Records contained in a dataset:
══════
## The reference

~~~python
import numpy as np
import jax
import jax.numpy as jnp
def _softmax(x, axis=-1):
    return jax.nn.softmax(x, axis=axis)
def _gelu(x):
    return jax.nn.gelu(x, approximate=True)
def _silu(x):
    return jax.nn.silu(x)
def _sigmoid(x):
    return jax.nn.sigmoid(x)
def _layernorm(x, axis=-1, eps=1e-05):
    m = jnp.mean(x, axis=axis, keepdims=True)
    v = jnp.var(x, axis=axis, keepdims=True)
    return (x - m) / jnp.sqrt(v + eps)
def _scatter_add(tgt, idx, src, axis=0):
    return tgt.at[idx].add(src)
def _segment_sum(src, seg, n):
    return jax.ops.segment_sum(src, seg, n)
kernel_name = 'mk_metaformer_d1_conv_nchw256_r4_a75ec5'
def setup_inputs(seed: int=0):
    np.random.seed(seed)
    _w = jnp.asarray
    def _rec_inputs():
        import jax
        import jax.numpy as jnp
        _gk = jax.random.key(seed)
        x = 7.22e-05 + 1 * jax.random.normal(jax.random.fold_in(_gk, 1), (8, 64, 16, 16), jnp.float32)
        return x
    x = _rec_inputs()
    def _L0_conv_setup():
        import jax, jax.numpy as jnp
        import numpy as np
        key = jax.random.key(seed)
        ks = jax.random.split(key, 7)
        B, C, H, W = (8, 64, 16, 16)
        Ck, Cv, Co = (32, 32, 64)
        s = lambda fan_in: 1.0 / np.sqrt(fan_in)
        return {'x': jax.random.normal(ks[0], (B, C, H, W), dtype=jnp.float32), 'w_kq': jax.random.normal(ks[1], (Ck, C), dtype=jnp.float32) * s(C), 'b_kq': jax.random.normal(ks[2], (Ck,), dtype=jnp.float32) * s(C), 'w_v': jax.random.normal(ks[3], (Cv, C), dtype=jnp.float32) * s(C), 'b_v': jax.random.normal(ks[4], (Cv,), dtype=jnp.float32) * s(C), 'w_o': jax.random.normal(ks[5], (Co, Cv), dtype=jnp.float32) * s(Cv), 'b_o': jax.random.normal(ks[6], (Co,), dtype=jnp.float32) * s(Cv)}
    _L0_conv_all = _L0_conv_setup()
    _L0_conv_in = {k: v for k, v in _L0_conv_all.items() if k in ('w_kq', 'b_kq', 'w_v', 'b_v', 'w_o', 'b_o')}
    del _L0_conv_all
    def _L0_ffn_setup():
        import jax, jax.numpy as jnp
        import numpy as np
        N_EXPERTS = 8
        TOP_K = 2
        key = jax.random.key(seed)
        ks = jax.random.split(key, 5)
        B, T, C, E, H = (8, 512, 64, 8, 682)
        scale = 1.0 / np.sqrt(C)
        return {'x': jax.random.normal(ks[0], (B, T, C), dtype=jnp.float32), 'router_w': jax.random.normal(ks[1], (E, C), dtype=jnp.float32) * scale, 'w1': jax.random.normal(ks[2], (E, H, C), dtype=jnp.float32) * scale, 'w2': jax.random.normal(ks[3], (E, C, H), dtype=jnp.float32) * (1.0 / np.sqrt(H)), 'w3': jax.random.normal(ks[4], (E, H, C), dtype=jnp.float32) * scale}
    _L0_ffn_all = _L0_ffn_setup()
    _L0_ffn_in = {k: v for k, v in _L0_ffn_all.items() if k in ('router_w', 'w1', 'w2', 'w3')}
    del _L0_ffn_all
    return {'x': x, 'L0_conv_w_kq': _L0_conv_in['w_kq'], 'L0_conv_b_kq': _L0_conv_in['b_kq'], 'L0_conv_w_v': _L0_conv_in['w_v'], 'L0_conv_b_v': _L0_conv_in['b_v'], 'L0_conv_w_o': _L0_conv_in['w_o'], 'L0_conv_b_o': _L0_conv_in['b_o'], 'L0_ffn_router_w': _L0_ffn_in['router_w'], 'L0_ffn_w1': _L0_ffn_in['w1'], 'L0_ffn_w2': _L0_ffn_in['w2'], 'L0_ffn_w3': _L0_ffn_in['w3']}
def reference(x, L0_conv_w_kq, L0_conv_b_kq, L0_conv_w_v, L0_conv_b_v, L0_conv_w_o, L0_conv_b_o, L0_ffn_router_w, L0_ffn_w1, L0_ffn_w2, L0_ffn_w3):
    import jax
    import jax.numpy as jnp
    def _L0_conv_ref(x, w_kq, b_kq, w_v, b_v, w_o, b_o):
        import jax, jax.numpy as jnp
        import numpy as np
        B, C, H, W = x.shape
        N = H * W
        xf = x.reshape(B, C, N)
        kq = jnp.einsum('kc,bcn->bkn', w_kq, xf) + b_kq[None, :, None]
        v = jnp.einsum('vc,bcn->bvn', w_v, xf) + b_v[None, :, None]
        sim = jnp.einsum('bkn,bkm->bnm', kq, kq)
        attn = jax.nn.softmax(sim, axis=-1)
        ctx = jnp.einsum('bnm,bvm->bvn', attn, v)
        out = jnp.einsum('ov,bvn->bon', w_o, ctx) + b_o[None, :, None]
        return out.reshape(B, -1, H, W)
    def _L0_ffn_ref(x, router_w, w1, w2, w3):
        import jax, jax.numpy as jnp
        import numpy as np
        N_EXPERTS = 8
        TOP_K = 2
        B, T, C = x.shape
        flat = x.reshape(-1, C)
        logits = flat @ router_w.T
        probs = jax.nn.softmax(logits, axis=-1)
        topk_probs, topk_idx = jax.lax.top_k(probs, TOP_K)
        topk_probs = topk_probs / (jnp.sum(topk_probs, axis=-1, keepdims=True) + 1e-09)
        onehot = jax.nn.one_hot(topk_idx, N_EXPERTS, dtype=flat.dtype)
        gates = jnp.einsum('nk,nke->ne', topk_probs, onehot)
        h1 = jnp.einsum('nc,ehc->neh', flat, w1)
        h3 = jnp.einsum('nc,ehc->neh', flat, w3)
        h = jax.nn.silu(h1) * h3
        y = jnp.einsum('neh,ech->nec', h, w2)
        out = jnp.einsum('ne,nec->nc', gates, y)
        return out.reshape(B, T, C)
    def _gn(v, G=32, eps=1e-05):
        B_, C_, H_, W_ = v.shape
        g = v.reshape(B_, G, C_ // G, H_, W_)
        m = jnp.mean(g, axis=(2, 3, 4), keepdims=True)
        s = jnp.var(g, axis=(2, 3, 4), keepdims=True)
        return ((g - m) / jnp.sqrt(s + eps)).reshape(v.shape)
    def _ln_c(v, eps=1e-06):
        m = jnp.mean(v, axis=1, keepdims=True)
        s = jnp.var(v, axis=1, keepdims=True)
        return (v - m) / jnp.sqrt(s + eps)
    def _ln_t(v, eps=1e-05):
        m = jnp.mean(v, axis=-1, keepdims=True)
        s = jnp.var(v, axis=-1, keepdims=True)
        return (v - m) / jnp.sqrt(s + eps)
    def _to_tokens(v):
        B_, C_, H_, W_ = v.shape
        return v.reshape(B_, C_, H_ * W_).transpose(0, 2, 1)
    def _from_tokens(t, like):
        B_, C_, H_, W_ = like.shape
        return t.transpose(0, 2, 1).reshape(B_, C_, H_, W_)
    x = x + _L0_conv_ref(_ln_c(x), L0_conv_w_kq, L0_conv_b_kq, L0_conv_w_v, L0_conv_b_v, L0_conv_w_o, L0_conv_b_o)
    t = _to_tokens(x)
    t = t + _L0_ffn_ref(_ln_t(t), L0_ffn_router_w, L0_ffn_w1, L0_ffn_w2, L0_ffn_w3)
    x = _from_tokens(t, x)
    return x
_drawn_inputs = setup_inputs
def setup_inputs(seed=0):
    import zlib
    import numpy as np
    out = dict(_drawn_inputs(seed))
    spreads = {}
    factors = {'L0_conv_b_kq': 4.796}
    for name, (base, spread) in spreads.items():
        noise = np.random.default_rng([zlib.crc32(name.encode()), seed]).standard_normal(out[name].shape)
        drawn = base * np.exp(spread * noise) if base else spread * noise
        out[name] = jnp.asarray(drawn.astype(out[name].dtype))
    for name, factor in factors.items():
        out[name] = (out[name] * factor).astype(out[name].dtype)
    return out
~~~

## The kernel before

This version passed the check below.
══════
### PROMPT
Write out, from the lines above, only those from the line with "g = v.reshape(B_, G, C_ // G, H_, W_)" to the line with "x = _from_tokens(t, x)", exactly as given, including the first and the last.

### TASK OUTPUT
        g = v.reshape(B_, G, C_ // G, H_, W_)
        m = jnp.mean(g, axis=(2, 3, 4), keepdims=True)
        s = jnp.var(g, axis=(2, 3, 4), keepdims=True)
        return ((g - m) / jnp.sqrt(s + eps)).reshape(v.shape)
    def _ln_c(v, eps=1e-06):
        m = jnp.mean(v, axis=1, keepdims=True)
        s = jnp.var(v, axis=1, keepdims=True)
        return (v - m) / jnp.sqrt(s + eps)
    def _ln_t(v, eps=1e-05):
        m = jnp.mean(v, axis=-1, keepdims=True)
        s = jnp.var(v, axis=-1, keepdims=True)
        return (v - m) / jnp.sqrt(s + eps)
    def _to_tokens(v):
        B_, C_, H_, W_ = v.shape
        return v.reshape(B_, C_, H_ * W_).transpose(0, 2, 1)
    def _from_tokens(t, like):
        B_, C_, H_, W_ = like.shape
        return t.transpose(0, 2, 1).reshape(B_, C_, H_, W_)
    x = x + _L0_conv_ref(_ln_c(x), L0_conv_w_kq, L0_conv_b_kq, L0_conv_w_v, L0_conv_b_v, L0_conv_w_o, L0_conv_b_o)
    t = _to_tokens(x)
    t = t + _L0_ffn_ref(_ln_t(t), L0_ffn_router_w, L0_ffn_w1, L0_ffn_w2, L0_ffn_w3)
    x = _from_tokens(t, x)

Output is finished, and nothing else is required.